■ **YOUR TASK**
Copy out every line from the records that includes "slices".

=== Section Start ===

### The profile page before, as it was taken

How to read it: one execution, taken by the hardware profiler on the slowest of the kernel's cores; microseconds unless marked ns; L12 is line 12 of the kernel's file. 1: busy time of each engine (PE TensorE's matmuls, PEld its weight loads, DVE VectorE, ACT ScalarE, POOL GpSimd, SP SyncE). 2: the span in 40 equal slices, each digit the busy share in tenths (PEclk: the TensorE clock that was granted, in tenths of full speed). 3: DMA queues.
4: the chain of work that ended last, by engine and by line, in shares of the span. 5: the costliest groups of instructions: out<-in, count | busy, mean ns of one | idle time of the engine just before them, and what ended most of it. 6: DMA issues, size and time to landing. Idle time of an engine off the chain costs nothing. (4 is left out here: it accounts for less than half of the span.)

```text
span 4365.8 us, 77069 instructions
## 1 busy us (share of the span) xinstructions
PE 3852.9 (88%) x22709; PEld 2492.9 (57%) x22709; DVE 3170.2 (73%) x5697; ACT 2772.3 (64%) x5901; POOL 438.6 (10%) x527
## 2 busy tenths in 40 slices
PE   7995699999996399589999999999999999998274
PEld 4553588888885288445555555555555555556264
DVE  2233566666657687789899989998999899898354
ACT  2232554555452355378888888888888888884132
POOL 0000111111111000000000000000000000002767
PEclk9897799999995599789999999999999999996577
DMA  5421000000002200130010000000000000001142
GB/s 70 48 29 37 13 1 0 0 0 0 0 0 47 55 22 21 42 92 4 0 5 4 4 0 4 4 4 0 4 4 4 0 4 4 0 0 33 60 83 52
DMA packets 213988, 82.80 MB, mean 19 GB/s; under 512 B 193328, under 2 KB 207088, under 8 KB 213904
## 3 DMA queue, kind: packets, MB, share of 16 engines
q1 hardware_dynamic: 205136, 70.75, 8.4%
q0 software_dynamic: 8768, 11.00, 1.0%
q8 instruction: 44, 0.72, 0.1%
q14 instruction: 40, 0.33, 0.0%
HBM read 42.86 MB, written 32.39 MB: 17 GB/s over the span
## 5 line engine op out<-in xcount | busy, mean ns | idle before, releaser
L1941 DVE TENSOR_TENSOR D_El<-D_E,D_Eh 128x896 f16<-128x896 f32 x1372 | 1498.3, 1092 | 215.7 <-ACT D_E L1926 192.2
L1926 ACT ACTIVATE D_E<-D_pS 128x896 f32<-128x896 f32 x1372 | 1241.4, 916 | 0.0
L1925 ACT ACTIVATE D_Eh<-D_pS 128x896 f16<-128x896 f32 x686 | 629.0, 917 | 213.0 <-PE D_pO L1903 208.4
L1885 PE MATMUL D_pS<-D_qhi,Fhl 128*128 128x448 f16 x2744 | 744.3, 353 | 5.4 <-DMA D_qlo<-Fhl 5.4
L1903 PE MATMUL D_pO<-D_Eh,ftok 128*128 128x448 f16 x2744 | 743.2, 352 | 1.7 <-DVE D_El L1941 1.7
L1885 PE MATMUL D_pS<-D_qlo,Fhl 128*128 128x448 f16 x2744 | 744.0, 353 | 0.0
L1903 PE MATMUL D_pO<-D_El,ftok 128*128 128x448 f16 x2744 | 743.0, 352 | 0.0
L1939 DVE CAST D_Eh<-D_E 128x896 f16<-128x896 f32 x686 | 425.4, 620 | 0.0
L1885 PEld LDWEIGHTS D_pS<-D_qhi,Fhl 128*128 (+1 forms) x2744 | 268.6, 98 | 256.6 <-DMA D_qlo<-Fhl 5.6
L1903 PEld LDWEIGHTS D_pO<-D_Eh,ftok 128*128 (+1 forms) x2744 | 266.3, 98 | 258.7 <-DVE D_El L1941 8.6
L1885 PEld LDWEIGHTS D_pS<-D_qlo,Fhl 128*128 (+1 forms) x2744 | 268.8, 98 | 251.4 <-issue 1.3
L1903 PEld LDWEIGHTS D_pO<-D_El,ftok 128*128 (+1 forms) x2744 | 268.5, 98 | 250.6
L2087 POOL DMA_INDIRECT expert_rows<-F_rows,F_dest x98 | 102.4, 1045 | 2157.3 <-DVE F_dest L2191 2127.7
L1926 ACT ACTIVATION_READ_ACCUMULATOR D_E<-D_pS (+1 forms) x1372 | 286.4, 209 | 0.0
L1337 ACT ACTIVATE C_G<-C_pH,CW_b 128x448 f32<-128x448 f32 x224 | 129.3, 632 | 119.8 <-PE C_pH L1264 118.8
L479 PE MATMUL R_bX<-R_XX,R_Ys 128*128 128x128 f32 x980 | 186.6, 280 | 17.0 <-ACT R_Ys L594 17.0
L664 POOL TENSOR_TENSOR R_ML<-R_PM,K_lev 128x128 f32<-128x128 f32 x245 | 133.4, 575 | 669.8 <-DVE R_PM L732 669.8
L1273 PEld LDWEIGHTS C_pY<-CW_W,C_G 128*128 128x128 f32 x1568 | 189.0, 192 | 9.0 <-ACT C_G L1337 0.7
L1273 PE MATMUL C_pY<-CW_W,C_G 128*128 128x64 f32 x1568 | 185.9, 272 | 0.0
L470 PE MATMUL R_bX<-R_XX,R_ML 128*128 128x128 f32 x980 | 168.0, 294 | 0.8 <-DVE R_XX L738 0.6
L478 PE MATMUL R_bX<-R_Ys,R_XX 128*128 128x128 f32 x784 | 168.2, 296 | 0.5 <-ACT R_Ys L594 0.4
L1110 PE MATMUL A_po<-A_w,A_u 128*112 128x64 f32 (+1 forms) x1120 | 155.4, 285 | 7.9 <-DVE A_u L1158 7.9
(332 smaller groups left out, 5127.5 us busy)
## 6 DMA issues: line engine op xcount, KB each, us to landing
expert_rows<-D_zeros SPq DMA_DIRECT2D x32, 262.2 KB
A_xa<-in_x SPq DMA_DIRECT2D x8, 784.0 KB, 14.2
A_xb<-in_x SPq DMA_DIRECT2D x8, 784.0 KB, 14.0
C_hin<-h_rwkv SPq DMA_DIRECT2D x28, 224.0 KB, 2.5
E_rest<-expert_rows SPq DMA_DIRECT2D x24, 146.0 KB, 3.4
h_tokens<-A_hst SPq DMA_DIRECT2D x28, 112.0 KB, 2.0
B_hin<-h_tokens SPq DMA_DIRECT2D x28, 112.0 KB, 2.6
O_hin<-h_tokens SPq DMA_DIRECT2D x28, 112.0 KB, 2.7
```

=== Section End ===

■ **WRITTEN REPLY**
How to read it: one execution, taken by the hardware profiler on the slowest of the kernel's cores; microseconds unless marked ns; L12 is line 12 of the kernel's file. 1: busy time of each engine (PE TensorE's matmuls, PEld its weight loads, DVE VectorE, ACT ScalarE, POOL GpSimd, SP SyncE). 2: the span in 40 equal slices, each digit the busy share in tenths (PEclk: the TensorE clock that was granted, in tenths of full speed). 3: DMA queues.
## 2 busy tenths in 40 slices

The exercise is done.